Aussi, pour trouver le traitement adéquat, il est essentiel de comprendre l'origine des propriétés de la peau et se poser des questions telles que : à quoi est dû le vieillissement de la peau ? A quoi est dû l'état gras de la peau ?
Pour répondre à ces questions, les chercheurs étudient le comportement des cellules de la peau. L'épiderme, le compartiment superficiel de la peau, est constitué de plusieurs couches de cellules appelées kératinocytes. Quand la peau est agressée par un stress mécanique, une éraflure par exemple, les kératinocytes vont réagir pour réparer les dommages subis. Ainsi, dans le noyau de ces cellules, les gènes de réparation vont se mobiliser et produire des ARNs messagers (les transcripts) qui vont ensuite fournir les protéines nécessaires pour reconstruire l'épiderme abîmé. De premières études de transcriptomique (pour rappel : étude de tous les ARNs messagers produits lors de l'agression) réalisées sur des peaux jeunes et âgées ont montré qu'une peau âgée se réparent différemment d'une peau jeune. Si certains gènes mobilisés sont communs aux peaux jeunes et aux peaux âgées, il y en d'autres qui sont spécifiques soit des peaux jeunes, soit des peaux âgées. La peau âgée se répare plus lentement que la peau jeune (on s'en rend compte en vieillissant mais avec cette technique on en a la preuve) : l'activation des gènes de réparation dans une peau jeune est observée dès 6 heures après l'agression et seulement après 30h dans une peau âgée.

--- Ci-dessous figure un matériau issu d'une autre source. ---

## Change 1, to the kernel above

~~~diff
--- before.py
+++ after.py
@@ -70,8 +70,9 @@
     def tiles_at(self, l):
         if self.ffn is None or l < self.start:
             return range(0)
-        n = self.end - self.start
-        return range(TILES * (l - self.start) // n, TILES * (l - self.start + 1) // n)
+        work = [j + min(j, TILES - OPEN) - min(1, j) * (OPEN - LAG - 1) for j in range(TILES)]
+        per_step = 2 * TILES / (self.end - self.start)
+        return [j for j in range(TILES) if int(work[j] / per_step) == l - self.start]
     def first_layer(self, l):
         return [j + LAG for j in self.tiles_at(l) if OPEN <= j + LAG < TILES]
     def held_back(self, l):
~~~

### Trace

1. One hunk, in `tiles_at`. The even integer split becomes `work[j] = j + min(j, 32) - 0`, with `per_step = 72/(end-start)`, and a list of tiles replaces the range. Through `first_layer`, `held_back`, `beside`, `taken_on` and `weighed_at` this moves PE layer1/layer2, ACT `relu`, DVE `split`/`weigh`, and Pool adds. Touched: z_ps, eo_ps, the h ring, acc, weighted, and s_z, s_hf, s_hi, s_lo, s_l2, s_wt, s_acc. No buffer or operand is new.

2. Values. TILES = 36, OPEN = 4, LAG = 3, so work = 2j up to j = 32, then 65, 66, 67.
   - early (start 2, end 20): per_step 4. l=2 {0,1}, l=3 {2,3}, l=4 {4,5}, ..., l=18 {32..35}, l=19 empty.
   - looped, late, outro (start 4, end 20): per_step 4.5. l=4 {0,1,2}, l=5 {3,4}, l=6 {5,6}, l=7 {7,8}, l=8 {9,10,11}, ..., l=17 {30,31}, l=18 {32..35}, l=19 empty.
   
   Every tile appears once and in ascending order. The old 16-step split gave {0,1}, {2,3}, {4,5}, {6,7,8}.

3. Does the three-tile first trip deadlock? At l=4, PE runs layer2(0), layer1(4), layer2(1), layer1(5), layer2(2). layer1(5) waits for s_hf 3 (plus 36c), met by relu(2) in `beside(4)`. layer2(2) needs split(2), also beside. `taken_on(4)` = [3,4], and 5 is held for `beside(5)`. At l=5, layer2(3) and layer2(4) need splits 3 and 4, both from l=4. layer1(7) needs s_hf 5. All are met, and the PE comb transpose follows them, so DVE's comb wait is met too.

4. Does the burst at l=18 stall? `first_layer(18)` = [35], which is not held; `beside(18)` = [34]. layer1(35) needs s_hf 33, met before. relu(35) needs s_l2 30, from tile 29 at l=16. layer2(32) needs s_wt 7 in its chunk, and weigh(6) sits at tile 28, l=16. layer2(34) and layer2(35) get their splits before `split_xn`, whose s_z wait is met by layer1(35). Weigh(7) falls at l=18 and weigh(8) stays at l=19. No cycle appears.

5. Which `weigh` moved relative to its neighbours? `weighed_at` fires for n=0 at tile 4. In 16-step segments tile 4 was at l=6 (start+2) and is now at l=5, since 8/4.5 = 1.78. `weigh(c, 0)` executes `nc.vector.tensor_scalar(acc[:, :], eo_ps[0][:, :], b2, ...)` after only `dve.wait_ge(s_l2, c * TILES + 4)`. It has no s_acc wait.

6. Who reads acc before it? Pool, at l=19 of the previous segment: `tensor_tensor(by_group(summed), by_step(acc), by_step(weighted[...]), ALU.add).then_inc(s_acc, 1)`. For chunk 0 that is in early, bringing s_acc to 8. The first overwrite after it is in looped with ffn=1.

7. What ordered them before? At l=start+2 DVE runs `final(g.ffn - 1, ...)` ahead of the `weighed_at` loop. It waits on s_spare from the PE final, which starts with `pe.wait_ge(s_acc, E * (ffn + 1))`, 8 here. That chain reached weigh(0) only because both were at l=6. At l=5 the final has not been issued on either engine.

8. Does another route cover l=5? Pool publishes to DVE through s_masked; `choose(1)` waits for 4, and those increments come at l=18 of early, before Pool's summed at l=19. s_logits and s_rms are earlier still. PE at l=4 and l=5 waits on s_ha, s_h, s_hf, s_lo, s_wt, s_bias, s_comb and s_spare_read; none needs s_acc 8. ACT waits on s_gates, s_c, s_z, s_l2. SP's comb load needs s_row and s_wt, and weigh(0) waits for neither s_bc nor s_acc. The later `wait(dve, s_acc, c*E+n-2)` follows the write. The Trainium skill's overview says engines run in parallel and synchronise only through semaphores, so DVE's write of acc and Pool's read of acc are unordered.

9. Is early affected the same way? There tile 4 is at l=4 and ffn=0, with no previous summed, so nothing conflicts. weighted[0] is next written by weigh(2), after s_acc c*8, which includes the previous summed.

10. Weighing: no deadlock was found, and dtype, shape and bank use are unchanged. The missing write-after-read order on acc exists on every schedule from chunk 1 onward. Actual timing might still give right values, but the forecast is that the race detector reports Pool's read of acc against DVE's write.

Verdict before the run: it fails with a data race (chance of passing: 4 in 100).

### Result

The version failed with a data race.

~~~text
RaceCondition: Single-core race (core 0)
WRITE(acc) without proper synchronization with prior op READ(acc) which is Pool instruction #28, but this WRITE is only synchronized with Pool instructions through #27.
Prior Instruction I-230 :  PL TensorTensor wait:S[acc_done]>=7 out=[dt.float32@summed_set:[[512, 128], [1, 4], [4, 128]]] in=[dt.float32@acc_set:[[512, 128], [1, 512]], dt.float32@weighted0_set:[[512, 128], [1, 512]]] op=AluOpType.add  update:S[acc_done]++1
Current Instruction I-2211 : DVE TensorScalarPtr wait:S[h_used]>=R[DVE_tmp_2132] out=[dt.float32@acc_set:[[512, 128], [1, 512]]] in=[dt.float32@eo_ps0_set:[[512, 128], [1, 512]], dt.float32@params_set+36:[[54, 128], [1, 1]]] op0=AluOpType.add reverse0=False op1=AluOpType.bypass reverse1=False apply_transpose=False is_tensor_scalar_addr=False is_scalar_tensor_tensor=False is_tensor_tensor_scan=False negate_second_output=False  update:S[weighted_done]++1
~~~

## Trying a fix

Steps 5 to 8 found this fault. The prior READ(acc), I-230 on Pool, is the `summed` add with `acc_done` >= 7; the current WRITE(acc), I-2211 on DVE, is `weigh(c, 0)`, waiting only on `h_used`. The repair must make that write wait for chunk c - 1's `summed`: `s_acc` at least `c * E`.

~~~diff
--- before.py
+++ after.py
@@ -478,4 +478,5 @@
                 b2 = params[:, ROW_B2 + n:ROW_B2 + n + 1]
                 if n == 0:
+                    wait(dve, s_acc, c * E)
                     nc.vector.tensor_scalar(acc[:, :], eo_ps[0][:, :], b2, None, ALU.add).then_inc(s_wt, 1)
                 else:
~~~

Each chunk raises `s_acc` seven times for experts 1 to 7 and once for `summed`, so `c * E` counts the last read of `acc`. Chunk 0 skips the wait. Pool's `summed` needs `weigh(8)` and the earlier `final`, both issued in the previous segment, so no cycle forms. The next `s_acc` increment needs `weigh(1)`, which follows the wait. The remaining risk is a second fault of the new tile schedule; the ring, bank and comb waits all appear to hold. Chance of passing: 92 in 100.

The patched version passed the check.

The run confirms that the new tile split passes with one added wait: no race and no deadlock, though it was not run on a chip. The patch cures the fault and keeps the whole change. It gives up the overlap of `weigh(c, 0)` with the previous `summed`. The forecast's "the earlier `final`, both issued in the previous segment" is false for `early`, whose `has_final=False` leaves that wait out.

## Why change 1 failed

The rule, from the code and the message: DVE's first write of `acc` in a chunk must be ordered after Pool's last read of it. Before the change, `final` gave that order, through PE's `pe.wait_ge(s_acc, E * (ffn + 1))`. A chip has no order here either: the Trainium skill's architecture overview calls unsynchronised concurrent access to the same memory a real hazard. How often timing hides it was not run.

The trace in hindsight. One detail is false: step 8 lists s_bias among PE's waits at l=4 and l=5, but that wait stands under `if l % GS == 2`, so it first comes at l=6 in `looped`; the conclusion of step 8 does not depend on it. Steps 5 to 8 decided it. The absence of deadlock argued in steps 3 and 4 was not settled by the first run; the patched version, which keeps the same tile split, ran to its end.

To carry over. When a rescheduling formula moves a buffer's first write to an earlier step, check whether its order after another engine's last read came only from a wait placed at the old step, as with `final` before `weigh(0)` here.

D'une manière générale, toute étude de transcriptomique réalisée sur une peau dans un état spécifique donne des indications très précises non seulement sur l'identité des gènes exprimés ou réprimés mais aussi sur le niveau d'activation et de répression de ces gènes puisque la quantité de transcripts est mesurée. Ces résultats représentent la signature moléculaire de la peau étudiée.
Une autre façon d'étudier l'état de la peau et en particulier de la couche cornée se fait grâce à la protéomique, technique qui permet d'étudier toutes les protéines présentes sur une peau particulière. Les chercheurs de L'Oréal ont identifié 700 protéines dont 80% non encore décrites dans la couche cornée et 30 % non décrites dans l'épiderme. Ces résultats novateurs ont fait l'objet de nombreux brevets. De plus, ils ont montré qu'il existe des signatures protéiques caractéristiques des peaux jeunes et des peaux âgées.
Une cosmétique basée sur les preuves
Pour Jacques Leclaire, Directeur des laboratoires des Sciences du Vivant de L'Oréal, « la transcriptomique et la protéomique associent de véritables codes-barres à l'état de la peau, qu'elle soit jeune ou âgée. Ce diagnostic de surface permettra d'adapter l'approche cosmétique à l'effet choisi ».
Dans la mesure où ces techniques « omique » s'intéressent sans a priori et dans leur totalité aux transcripts et aux protéines, toute découverte de nouvelle cible moléculaire est possible. De plus, l'intérêt pour la recherche de nouveaux principes actifs est évident. Place à l'innovation avec des produits qui contiendront des molécules capables de modifier spécifiquement un état défini de la peau ou de s'adapter à des signatures particulières. La cosmétique sur mesure est probablement déjà plus qu'un concept.